TASK DESCRIPTION ▸ From the data that follows, copy every line holding the string "pool".

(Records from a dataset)
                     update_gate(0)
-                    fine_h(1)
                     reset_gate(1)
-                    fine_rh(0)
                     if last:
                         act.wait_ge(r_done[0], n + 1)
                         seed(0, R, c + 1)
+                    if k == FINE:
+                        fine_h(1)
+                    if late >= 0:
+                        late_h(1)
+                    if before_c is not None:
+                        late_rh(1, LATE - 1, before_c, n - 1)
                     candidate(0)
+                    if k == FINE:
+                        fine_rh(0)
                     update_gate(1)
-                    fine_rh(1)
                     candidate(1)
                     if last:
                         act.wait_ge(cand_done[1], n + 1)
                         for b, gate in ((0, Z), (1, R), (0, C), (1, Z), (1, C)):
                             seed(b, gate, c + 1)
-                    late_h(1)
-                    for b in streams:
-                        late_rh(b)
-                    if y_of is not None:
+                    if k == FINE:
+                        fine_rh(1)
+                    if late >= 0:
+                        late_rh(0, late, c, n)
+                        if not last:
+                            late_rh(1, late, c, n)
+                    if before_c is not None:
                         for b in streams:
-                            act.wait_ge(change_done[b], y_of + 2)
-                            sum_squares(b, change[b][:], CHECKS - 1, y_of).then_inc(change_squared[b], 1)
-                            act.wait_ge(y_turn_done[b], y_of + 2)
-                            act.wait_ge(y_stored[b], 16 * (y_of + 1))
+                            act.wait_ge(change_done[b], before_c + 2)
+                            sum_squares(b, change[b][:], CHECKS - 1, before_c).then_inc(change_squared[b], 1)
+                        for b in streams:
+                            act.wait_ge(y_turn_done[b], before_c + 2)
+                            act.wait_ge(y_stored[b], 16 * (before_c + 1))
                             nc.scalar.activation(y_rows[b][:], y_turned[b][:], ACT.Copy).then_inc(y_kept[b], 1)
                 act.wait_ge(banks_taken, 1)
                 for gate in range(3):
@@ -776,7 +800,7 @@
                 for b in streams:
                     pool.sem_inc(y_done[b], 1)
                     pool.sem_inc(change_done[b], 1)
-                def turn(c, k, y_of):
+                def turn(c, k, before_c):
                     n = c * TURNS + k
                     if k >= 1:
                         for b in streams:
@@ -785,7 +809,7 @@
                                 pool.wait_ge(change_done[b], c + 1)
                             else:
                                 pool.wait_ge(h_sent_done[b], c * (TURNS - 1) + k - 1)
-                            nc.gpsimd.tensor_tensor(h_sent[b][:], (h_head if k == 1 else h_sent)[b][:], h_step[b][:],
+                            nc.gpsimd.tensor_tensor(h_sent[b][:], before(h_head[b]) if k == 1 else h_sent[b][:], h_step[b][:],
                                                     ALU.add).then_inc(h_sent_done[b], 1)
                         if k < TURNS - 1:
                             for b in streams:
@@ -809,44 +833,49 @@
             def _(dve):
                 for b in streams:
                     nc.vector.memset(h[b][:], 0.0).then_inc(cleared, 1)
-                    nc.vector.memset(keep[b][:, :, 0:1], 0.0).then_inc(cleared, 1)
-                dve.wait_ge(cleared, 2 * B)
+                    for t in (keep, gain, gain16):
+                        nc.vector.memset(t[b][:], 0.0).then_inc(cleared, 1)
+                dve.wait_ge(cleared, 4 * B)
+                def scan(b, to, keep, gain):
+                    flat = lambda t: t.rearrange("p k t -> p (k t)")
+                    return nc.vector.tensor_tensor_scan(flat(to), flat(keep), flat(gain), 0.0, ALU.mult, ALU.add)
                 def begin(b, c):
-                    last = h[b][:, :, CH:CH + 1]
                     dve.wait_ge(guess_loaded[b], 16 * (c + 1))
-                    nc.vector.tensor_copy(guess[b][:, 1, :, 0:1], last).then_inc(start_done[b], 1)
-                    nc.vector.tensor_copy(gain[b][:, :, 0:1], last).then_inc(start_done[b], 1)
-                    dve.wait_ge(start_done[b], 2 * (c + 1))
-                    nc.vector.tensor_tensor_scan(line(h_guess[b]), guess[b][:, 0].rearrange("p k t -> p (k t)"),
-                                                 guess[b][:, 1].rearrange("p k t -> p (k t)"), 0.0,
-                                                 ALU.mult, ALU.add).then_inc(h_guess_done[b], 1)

TASK RESPONSE ▸
                     pool.sem_inc(y_done[b], 1)
                     pool.sem_inc(change_done[b], 1)
                                 pool.wait_ge(change_done[b], c + 1)
                                 pool.wait_ge(h_sent_done[b], c * (TURNS - 1) + k - 1)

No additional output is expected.